━━ Input ━━

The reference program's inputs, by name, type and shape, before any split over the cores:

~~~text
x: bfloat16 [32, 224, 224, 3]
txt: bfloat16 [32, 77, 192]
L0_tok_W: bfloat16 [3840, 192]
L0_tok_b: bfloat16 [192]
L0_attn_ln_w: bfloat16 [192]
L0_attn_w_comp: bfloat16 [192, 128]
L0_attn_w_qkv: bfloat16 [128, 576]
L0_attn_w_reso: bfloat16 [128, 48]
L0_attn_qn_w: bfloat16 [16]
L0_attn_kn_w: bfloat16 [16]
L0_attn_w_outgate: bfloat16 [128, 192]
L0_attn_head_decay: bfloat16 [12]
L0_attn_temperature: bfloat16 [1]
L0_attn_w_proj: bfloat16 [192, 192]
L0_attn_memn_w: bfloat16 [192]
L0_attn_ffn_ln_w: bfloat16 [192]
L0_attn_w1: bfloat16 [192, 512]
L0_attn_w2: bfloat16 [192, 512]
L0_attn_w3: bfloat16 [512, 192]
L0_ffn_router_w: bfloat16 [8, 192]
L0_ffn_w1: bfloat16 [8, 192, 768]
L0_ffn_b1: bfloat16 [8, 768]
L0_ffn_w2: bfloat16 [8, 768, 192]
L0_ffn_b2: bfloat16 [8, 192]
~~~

━━━

Exactly as they appear above, the records are to be transcribed in full.

Your solution
The reference program's inputs, by name, type and shape, before any split over the cores:

~~~text
x: bfloat16 [32, 224, 224, 3]
txt: bfloat16 [32, 77, 192]
L0_tok_W: bfloat16 [3840, 192]
L0_tok_b: bfloat16 [192]
L0_attn_ln_w: bfloat16 [192]
L0_attn_w_comp: bfloat16 [192, 128]
L0_attn_w_qkv: bfloat16 [128, 576]
L0_attn_w_reso: bfloat16 [128, 48]
L0_attn_qn_w: bfloat16 [16]
L0_attn_kn_w: bfloat16 [16]
L0_attn_w_outgate: bfloat16 [128, 192]
L0_attn_head_decay: bfloat16 [12]
L0_attn_temperature: bfloat16 [1]
L0_attn_w_proj: bfloat16 [192, 192]
L0_attn_memn_w: bfloat16 [192]
L0_attn_ffn_ln_w: bfloat16 [192]
L0_attn_w1: bfloat16 [192, 512]
L0_attn_w2: bfloat16 [192, 512]
L0_attn_w3: bfloat16 [512, 192]
L0_ffn_router_w: bfloat16 [8, 192]
L0_ffn_w1: bfloat16 [8, 192, 768]
L0_ffn_b1: bfloat16 [8, 768]
L0_ffn_w2: bfloat16 [8, 768, 192]
L0_ffn_b2: bfloat16 [8, 192]
~~~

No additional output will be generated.